**The problem**
Within the data below, copy each line where the string "SBUF" is found.

Records for processing below:

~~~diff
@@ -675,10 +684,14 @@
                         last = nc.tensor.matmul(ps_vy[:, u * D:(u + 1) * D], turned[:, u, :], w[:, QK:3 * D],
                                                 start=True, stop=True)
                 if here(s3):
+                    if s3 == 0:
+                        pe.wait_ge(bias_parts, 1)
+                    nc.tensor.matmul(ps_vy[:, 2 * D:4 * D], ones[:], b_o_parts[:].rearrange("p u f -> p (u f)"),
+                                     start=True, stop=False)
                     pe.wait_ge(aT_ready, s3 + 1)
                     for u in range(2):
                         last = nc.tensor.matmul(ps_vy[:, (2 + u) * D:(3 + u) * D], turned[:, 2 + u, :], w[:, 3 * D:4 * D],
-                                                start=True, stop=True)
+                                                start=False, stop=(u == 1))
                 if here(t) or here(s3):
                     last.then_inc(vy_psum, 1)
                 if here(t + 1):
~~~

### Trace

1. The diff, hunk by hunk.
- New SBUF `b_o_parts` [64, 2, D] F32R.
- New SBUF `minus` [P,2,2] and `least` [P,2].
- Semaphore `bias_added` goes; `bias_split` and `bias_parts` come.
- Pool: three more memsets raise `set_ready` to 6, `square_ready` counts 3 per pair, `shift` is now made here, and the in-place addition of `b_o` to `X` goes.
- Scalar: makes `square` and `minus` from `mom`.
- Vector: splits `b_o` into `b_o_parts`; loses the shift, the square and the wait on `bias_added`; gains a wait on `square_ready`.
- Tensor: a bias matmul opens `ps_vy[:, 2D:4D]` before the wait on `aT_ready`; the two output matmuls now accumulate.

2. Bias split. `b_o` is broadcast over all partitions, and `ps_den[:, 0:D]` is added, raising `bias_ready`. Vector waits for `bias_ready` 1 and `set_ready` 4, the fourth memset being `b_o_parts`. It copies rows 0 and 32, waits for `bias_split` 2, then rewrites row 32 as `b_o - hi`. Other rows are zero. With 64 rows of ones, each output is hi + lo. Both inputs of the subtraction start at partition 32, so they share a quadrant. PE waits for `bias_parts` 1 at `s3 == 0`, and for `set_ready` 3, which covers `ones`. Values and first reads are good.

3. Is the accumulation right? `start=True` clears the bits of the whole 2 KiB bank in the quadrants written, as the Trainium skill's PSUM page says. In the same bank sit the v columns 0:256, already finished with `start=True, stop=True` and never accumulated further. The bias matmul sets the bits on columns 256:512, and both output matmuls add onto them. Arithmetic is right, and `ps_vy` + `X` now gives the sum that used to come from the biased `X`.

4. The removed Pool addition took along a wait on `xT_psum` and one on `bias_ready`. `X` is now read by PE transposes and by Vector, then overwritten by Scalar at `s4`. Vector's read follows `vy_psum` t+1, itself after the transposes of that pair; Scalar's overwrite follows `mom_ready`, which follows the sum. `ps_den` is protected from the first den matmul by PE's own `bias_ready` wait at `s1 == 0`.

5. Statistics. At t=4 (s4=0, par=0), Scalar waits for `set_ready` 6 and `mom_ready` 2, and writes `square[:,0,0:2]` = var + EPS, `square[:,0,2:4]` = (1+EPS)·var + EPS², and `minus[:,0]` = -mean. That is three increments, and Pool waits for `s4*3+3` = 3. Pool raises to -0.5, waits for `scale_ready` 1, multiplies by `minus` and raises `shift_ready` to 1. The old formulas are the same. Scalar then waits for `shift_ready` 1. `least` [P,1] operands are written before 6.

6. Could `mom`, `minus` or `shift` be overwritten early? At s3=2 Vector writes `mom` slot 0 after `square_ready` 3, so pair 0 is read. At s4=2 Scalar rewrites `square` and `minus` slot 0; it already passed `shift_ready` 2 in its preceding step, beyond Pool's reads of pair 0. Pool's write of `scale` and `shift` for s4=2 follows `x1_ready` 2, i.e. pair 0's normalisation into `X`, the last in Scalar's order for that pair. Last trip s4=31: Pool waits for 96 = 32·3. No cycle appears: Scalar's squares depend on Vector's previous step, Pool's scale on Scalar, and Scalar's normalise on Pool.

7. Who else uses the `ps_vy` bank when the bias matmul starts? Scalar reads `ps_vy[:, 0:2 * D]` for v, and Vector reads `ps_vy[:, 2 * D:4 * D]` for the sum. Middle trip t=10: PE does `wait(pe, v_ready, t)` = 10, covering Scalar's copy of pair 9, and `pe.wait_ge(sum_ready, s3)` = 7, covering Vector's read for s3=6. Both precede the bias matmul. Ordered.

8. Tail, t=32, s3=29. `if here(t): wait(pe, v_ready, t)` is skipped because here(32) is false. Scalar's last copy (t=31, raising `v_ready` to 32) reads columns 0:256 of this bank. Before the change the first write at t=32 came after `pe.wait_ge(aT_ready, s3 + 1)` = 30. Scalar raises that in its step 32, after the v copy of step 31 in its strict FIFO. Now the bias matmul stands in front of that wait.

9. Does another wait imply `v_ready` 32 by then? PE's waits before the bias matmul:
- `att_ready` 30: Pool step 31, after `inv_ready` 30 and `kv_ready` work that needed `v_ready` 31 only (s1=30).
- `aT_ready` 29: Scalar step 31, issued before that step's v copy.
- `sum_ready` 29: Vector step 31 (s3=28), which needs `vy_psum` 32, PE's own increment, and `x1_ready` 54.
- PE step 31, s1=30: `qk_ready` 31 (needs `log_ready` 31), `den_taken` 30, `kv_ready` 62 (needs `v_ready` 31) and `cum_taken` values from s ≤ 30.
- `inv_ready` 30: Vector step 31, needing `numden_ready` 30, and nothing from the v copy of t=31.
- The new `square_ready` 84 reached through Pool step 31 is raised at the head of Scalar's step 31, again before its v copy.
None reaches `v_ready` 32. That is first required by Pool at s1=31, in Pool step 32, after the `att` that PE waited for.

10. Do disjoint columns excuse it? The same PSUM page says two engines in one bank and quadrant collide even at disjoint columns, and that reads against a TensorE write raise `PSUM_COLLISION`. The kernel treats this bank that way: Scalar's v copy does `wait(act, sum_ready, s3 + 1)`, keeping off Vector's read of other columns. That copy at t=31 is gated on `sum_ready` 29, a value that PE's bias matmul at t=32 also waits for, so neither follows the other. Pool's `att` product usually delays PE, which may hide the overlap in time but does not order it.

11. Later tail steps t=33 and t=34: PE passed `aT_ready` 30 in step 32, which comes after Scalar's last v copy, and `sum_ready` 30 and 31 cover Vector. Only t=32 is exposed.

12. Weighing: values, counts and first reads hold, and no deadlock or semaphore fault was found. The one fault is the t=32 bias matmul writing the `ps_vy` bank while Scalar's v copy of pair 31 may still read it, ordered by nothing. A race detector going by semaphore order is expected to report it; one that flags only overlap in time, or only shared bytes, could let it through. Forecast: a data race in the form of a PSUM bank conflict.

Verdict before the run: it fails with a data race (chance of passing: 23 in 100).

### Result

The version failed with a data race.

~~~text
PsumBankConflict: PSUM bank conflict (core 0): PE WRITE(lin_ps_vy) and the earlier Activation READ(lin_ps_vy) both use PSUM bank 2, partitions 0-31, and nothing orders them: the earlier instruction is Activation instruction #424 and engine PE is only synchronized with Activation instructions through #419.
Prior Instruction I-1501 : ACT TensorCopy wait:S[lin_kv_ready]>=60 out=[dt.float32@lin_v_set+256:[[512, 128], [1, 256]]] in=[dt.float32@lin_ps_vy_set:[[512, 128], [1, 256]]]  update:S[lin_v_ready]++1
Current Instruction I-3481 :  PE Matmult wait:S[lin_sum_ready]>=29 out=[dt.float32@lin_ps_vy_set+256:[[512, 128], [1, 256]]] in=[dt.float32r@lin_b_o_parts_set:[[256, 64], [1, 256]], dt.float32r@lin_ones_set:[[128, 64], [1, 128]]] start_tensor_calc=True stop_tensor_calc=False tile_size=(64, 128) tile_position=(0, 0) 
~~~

End of Records for processing.

**Written response**
- New SBUF `b_o_parts` [64, 2, D] F32R.
- New SBUF `minus` [P,2,2] and `least` [P,2].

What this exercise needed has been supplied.